File system problems with 386/ix

Brian R. Eckert brian at hutch.UUCP
Sat Oct 14 04:37:08 AEST 1989


In article <2462 at hydra.gatech.EDU> gb7 at prism.gatech.EDU (Joe Bradley) writes:
>I've started having problems creating tar archives of certain parts of
>my file system. It crashes and dumps core while in the middle of creating
>any archive. I'm running 386/ix v2.0.1.
>
>This made me suspicious about the integrity of my file system, so I manually
>invoked fsck. Well, it complained about a few things which I let it fix
>(see below). However, when I invoke fsck again, it again complains about
>the same things that it just supposedly fixed. Does anybody have any ideas?
>Shouldn't these problems be fixed after running fsck?
>
> [ fsck output deleted ]

I will first ask you a question:  are you running fsck at a multi-user
run level (2 or 3)?

Fsck repairs the filesystem which requires it to wade through the super-block
(the first block of the filesystem... it serves as an index to all the parts
of the filesystem:  free list, inode table, etc., hence its name).

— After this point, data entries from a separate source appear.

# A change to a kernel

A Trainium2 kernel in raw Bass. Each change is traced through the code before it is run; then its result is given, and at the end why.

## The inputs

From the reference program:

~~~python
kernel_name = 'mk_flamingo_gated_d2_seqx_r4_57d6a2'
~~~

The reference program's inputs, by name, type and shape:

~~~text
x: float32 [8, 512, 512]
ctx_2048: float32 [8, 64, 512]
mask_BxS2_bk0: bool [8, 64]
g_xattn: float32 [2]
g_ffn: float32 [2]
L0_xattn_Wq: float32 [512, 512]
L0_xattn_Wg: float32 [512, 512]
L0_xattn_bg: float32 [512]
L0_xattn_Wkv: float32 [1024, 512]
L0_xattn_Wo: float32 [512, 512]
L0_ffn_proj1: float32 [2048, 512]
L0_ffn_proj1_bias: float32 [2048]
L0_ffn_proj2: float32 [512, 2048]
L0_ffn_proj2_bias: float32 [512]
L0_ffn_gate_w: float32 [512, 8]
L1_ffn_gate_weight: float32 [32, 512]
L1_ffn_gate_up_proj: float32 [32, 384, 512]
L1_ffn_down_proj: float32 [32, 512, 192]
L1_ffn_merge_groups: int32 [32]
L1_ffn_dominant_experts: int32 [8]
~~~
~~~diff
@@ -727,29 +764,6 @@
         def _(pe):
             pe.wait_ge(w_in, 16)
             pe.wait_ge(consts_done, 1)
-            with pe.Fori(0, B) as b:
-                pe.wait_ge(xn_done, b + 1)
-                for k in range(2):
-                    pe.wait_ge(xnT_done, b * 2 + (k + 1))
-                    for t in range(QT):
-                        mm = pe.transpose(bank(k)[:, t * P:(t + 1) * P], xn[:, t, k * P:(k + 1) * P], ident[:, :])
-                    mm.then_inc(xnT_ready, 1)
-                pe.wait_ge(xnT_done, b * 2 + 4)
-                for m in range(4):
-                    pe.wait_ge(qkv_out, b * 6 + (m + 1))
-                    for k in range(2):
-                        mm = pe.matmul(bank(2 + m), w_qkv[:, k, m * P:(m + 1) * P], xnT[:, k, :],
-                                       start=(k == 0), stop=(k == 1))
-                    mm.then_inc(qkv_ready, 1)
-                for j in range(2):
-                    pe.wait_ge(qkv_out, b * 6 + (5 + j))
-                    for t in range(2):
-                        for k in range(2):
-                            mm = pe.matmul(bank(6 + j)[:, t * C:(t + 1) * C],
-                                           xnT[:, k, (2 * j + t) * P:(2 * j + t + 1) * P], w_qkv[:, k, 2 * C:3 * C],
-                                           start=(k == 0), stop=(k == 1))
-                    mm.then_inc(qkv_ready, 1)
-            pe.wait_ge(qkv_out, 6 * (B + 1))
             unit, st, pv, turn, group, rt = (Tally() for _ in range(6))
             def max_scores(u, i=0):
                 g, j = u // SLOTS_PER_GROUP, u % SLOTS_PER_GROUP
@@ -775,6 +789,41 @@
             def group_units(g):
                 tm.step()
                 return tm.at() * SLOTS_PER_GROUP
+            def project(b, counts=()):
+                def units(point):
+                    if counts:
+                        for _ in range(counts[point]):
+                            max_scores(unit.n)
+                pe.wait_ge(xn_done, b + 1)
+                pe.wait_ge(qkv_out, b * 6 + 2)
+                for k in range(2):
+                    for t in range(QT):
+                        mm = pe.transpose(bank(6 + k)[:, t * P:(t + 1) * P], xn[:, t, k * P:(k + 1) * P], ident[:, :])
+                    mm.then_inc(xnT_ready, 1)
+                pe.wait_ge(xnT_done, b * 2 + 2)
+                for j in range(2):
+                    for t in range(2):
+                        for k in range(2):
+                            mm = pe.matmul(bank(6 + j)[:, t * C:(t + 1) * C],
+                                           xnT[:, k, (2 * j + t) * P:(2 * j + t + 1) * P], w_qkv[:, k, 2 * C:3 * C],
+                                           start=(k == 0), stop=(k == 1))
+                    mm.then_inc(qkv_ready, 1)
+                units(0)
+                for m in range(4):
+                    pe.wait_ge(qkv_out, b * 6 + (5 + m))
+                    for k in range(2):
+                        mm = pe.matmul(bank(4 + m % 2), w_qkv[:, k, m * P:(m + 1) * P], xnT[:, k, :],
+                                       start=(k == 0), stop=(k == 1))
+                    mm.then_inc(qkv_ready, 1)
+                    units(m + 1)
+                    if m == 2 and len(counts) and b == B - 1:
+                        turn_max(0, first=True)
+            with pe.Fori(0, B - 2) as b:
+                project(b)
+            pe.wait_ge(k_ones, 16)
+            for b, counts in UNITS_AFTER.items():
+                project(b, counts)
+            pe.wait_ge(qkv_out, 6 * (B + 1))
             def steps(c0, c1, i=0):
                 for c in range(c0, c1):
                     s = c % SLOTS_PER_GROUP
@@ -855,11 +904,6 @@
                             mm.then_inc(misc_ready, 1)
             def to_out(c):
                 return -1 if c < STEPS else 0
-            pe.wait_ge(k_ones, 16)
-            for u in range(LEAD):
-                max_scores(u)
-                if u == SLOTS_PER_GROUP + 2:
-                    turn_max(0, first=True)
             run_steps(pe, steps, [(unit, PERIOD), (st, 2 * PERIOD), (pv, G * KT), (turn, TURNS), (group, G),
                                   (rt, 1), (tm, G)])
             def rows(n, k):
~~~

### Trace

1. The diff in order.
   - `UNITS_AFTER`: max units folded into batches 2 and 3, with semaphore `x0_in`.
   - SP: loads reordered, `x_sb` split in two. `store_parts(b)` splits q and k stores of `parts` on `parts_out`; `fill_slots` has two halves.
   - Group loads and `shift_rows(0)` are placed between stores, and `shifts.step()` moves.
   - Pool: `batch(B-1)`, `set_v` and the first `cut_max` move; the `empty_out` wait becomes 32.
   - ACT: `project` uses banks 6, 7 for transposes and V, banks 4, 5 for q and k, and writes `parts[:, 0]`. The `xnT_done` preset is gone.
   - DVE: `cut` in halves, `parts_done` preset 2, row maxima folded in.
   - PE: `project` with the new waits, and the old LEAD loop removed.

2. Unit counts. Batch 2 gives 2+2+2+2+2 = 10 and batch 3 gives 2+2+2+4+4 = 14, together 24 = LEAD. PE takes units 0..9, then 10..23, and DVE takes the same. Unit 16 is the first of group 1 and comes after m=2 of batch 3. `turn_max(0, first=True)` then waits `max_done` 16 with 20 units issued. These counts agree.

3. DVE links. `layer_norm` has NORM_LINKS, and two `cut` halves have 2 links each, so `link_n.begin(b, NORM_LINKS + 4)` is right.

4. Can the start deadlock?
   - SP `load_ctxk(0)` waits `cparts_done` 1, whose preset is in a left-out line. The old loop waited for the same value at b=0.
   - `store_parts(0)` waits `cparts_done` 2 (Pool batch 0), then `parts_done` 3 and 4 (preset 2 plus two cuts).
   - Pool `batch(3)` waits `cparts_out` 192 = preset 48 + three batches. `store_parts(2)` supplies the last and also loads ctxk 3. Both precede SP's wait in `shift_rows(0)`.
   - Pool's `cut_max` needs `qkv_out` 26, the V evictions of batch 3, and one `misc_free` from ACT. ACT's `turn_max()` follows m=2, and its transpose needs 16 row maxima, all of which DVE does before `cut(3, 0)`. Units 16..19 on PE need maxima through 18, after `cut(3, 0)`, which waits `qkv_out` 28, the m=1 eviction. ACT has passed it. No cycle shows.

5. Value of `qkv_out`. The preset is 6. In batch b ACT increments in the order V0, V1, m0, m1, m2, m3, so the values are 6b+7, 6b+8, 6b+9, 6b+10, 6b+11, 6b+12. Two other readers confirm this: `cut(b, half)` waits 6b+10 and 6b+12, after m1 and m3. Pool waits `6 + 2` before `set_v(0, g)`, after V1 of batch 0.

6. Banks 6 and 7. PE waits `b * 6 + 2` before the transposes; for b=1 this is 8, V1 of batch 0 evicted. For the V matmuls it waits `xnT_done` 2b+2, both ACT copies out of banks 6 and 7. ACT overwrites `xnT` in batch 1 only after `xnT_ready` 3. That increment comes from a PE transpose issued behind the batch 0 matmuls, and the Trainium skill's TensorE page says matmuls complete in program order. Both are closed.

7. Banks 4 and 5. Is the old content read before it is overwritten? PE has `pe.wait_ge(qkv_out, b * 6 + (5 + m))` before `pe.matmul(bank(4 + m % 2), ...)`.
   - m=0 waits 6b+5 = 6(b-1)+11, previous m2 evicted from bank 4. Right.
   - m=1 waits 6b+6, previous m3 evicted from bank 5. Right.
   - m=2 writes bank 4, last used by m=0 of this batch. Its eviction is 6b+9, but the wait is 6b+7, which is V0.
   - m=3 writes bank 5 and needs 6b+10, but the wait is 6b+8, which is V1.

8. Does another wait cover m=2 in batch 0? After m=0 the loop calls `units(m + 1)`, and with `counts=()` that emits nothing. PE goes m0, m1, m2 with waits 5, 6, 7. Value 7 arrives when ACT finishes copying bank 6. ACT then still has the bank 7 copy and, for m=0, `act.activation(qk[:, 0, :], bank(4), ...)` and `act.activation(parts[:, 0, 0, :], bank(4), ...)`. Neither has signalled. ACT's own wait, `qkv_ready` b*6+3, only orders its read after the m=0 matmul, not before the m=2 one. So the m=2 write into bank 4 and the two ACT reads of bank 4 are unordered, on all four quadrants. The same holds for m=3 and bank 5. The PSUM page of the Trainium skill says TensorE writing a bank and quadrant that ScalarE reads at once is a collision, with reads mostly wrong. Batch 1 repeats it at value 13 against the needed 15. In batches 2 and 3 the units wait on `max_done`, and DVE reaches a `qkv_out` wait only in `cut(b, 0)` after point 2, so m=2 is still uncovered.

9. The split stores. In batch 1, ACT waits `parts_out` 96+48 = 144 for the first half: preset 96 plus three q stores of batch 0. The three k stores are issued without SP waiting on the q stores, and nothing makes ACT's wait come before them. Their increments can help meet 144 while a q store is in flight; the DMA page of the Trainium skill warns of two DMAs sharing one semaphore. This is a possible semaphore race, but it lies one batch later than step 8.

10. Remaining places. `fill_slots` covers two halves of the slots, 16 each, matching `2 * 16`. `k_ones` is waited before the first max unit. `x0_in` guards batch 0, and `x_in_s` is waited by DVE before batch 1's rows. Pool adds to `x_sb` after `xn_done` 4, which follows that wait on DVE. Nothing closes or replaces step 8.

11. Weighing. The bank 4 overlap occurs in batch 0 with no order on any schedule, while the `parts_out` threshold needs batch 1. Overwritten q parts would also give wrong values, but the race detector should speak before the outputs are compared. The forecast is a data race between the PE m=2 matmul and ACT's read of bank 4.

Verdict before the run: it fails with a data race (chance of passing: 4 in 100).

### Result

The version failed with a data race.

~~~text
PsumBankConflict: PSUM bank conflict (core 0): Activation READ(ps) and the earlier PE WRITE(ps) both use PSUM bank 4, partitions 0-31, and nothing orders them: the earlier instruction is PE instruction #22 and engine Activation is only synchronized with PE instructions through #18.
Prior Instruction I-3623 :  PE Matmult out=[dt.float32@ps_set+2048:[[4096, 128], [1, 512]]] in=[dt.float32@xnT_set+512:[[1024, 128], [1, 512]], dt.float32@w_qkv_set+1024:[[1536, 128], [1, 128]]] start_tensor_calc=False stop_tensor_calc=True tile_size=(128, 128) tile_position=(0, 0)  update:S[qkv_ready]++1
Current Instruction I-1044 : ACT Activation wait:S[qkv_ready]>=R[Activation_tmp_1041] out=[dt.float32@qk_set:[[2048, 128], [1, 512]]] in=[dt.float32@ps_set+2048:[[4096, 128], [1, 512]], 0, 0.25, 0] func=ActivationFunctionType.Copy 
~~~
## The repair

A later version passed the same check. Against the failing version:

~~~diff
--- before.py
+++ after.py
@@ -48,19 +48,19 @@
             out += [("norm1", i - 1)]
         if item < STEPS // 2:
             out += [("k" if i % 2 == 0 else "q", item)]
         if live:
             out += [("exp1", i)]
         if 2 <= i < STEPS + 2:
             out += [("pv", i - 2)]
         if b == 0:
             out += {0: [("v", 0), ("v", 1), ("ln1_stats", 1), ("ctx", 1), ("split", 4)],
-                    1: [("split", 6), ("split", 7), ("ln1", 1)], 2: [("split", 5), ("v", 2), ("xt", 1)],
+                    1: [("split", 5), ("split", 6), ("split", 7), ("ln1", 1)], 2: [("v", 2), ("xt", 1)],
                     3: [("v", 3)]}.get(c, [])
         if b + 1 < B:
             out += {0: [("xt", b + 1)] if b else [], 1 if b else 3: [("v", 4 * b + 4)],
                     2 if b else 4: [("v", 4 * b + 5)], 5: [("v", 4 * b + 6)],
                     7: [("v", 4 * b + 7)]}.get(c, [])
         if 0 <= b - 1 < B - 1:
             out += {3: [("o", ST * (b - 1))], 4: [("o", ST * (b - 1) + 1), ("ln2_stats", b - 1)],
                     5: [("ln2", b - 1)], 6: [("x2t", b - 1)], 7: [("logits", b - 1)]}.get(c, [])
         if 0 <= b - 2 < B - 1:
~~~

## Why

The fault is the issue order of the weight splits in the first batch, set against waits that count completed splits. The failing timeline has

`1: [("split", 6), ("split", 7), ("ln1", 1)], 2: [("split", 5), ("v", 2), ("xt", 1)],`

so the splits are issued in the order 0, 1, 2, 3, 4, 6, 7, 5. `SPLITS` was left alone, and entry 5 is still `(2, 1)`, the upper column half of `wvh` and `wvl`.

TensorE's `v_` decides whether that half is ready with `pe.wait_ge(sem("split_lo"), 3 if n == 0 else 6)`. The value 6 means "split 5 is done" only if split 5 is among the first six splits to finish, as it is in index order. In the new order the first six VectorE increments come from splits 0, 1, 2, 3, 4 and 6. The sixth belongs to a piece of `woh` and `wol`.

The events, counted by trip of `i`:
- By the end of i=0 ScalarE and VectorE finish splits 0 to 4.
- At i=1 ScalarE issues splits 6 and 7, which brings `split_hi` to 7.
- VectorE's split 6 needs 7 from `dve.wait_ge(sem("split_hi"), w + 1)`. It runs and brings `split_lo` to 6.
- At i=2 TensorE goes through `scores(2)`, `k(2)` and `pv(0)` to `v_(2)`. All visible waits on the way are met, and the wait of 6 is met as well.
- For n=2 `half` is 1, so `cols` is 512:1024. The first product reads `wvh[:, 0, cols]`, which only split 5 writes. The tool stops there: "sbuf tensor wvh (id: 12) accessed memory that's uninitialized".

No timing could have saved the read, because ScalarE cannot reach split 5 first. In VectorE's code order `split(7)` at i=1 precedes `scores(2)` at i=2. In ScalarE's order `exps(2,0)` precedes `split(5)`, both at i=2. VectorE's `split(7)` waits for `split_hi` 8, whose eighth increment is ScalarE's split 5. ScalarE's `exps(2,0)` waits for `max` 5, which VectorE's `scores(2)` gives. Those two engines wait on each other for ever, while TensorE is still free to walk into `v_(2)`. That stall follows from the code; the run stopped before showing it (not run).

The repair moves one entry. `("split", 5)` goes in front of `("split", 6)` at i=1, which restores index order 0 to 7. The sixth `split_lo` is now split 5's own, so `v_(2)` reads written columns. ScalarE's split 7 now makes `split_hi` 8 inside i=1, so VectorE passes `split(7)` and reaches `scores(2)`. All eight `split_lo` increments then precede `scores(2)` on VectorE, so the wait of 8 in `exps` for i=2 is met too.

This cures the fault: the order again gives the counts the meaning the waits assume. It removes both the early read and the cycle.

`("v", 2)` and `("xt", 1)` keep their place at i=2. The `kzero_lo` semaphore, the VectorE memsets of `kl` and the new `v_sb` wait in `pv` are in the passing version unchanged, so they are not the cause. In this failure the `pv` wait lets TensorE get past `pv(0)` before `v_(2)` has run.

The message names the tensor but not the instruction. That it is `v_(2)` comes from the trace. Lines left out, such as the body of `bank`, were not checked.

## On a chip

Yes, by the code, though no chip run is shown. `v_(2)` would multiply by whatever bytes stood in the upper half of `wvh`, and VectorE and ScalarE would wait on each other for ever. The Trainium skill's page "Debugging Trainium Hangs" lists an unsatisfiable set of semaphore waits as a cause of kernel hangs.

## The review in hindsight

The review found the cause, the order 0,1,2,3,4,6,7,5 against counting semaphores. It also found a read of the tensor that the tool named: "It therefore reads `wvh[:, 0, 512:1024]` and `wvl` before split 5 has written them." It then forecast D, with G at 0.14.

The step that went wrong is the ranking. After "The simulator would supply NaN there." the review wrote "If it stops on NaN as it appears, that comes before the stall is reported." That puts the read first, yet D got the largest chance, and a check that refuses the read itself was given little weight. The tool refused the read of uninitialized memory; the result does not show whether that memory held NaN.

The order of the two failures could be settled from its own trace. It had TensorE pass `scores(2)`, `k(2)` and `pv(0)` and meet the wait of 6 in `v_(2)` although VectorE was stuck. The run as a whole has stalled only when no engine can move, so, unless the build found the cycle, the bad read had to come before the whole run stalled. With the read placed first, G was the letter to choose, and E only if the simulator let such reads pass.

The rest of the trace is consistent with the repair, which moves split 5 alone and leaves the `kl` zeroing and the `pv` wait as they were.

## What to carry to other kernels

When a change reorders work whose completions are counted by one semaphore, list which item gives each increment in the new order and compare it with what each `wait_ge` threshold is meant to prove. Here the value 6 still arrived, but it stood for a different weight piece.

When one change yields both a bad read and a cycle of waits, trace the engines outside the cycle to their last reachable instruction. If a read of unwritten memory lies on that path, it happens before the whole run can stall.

The super-block is kept in core and updated in RAM, not on the disk.  When
UNIX is multi-user,  the super-block is periodically written to disk to
attempt to keep in sync.  Therefore,  fsck does its thing repairing the
filesystem and adjusting the super-block on the disk (while a bad super-block
still resides in memory);  shortly after,  UNIX writes the (BAD) in core
super-block to disk and the super-block is now useless again.

You should ALWAYS run an fsck in single-user mode (system maintenance mode);
in single-user mode,  no periodic update is done to the disk version of the
super-block.  Note that the root filesystem will automatically be remounted
if the super-block is modified by fsck.  You also should not run fsck on any
mounted filesystems (root being the exception) as you will invalidate the in
core super-block if the disk version gets modified.

Some versions of fsck will sync the disk before it goes to work (i.e. it tells
UNIX to write the in core super-block to disk), thus back-to-back fsck's report
the same problem (in many cases) if done while the system is multi-user.  In
any event,  you should manually do a sync prior to fsck.  Something like:

	# sync;sync
	# fsck /dev/.......

should be adequate.

As an aside:  not too many versions of UNIX ago,  if fsck modified the
root super-block,  you needed to press reset or power-off / power-on
the system.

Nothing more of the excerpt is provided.